A most wonderful thing happened this week. This is the balance of the universe in play. I needed some paperwork from the Insurance company and called them to see if they could help me as this was not a standard request. The nrma Insurance Company is the best. I received the document which I required, without issue. I also asked the representative about my rental accommodation under my bushfire claim, explaining that although the week before it was confirmed that my accommodation was covered until the 5th January 2022 the real estate agent had not received the paperwork. My lease ends next week. My tenancy is fine but the payments must be in place, which they currently are not. I explained the confusion and was told that the representative would follow it up after our call. I also asked, without expectation, if there was any way that my rent could be covered until two years from the lease start date rather than the claim date. The difference being thirty seven days. I was told that a request would be made. As I have no idea when my home will be finished due to the incompetent, dishonest and reprehensible clowns building it, I am in a terrible and frightening state of flux, facing homelessness.
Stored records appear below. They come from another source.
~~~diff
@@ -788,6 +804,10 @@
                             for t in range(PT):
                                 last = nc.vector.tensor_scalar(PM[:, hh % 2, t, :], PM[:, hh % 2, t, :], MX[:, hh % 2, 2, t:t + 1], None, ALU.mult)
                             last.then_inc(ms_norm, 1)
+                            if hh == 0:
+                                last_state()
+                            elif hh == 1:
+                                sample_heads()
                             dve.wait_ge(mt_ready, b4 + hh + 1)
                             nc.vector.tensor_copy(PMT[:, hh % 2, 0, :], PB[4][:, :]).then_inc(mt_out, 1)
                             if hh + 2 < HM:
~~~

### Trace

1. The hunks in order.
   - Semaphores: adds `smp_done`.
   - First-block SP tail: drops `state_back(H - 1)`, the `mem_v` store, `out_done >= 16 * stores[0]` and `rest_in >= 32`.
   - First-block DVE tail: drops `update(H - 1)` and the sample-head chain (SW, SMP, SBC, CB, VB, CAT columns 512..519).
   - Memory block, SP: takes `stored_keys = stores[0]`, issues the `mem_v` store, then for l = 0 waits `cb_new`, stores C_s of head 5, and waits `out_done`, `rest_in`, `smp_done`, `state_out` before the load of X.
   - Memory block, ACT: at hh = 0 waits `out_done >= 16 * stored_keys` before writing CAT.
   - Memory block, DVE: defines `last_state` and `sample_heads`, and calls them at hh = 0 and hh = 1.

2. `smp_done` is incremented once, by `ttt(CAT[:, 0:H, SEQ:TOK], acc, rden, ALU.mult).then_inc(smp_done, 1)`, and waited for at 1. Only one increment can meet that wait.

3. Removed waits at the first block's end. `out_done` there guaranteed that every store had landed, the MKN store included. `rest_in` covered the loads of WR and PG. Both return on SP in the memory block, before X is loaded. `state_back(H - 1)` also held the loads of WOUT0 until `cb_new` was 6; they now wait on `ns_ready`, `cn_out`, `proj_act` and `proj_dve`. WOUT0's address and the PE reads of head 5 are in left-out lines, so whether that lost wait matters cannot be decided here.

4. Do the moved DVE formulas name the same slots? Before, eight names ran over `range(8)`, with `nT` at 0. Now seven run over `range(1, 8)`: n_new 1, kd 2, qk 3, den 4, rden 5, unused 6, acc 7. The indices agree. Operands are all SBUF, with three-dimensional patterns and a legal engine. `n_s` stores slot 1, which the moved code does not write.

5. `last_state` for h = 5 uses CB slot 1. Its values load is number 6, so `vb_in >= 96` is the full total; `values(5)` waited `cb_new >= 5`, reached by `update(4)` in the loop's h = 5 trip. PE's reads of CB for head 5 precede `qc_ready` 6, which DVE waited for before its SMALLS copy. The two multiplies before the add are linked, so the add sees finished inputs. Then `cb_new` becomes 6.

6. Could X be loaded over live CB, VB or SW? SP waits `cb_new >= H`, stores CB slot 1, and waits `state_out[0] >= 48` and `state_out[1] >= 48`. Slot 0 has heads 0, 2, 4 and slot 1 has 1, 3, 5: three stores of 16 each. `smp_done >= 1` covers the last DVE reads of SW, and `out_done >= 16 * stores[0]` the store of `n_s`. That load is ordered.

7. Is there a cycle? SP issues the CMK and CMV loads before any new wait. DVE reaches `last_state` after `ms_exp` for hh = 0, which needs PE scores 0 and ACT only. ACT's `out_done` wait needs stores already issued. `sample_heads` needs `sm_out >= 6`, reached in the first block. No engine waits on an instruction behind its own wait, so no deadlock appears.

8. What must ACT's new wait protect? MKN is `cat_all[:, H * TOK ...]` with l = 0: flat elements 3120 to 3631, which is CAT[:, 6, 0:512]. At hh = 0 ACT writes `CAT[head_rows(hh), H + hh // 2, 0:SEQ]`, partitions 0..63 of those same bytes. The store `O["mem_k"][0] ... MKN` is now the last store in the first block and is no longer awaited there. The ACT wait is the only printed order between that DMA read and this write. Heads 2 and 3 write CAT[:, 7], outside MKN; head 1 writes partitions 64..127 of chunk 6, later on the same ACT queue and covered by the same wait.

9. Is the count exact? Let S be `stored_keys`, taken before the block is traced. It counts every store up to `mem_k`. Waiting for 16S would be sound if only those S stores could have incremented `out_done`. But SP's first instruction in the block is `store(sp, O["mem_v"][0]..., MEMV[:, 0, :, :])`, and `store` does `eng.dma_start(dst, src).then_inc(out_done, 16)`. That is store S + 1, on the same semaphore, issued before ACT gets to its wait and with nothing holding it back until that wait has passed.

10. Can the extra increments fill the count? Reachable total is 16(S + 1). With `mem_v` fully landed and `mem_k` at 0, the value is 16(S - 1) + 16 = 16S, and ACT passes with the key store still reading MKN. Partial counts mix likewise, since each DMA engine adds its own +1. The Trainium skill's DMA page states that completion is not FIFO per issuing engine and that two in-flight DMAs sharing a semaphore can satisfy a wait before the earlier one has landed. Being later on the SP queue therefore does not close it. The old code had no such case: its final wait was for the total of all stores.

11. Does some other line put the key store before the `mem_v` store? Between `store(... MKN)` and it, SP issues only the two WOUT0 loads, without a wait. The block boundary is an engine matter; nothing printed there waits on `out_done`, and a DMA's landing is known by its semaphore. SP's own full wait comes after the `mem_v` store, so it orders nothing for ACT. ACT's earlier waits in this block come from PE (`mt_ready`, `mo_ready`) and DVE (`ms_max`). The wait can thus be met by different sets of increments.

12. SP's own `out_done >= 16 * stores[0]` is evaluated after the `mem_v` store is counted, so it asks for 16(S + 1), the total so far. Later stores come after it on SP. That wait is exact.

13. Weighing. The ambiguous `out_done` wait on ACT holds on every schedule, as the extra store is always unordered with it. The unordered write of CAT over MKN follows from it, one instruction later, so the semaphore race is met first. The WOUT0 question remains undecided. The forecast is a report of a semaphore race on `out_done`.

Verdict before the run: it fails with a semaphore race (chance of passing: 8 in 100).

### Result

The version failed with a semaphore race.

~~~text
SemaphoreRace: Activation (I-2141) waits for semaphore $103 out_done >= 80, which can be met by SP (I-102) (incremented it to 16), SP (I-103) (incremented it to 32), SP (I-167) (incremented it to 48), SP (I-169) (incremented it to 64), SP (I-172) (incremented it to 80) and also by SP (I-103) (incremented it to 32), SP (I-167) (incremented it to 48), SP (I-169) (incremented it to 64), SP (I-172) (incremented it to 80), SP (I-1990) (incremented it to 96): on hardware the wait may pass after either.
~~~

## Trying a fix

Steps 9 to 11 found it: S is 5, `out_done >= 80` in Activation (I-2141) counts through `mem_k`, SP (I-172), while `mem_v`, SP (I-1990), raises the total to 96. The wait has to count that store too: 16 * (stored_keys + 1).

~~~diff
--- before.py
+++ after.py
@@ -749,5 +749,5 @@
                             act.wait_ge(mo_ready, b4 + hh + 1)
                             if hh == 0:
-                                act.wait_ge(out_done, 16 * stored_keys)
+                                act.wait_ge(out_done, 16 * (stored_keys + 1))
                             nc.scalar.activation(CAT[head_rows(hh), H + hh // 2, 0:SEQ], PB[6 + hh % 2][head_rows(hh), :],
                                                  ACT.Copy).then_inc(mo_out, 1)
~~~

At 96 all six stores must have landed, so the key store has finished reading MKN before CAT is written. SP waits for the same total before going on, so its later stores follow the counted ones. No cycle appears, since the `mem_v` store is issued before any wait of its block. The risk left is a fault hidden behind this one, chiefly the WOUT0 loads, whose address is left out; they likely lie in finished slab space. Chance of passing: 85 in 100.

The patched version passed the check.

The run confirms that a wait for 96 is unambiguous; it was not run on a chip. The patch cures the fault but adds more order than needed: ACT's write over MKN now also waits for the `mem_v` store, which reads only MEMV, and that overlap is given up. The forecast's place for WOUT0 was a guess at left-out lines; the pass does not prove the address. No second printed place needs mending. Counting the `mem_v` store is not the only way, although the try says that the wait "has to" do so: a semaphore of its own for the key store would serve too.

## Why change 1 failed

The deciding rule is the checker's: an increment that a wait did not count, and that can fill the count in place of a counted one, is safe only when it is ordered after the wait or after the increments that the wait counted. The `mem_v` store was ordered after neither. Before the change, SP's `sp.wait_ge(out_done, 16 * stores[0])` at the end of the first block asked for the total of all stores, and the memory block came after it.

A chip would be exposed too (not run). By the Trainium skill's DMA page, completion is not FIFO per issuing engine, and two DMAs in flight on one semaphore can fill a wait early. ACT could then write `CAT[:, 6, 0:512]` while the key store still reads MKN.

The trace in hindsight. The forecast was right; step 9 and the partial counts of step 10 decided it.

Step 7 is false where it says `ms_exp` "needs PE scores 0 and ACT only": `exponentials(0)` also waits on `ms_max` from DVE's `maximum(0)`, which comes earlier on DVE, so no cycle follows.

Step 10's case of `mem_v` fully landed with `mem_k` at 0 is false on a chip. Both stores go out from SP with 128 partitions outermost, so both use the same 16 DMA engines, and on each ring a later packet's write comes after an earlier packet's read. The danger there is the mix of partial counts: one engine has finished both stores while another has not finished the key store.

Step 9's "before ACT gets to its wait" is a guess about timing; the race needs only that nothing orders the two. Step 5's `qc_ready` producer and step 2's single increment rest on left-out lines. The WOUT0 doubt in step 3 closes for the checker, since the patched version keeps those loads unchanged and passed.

I’m still hoping that against all odds I will be able to go home before the end of the year, even if the home is unfinished. My situation is desperate. The way the builders have been bleeding me for extra money is unconscionable and not due to any request or fault of mine. There have been so many breaches to the contract and this is not okay. My hands are currently tied. I hate this situation. I struggle being trapped by these circumstances. I have no control. I forget to breathe.
A little while later, after my phone conversation, I received a phone call from the nrma representative who had already forwarded me an email confirming the rental extension and that this was all that they could do to help me. I burst into tears. I was inconsolable, overwhelmed with gratitude and relief. I could not believe that they had agreed to help me with this extension. WOW! This along with Schrodie’s recovery were two of the best things that could have possibly happened to me. I used to sell Insurance as a Financial Planner. In my first job, I refused to sell it because the product was inferior and the culture of the organisation was dodgy and dishonest, one of the banks. I hated that job and quit first chance I got. I did make some wonderful friends there though and this was my silver lining. When I moved to work as the only female Adviser in the only in-house Advisory Group in one of Australia’s oldest and most prestigious Insurance Companies, I learned from the best in the country and quickly joined their ranks. It was me and over forty men as peers. The products were excellent and my conscience selling Insurance was clear.
People complain about Insurance companies and problems but this is not right. The reason people have problems making successful claims through Insurance companies under their existing policies is that they have the wrong policies and the wrong cover. You get what you pay for, like everything in life. This fact is too often overlooked.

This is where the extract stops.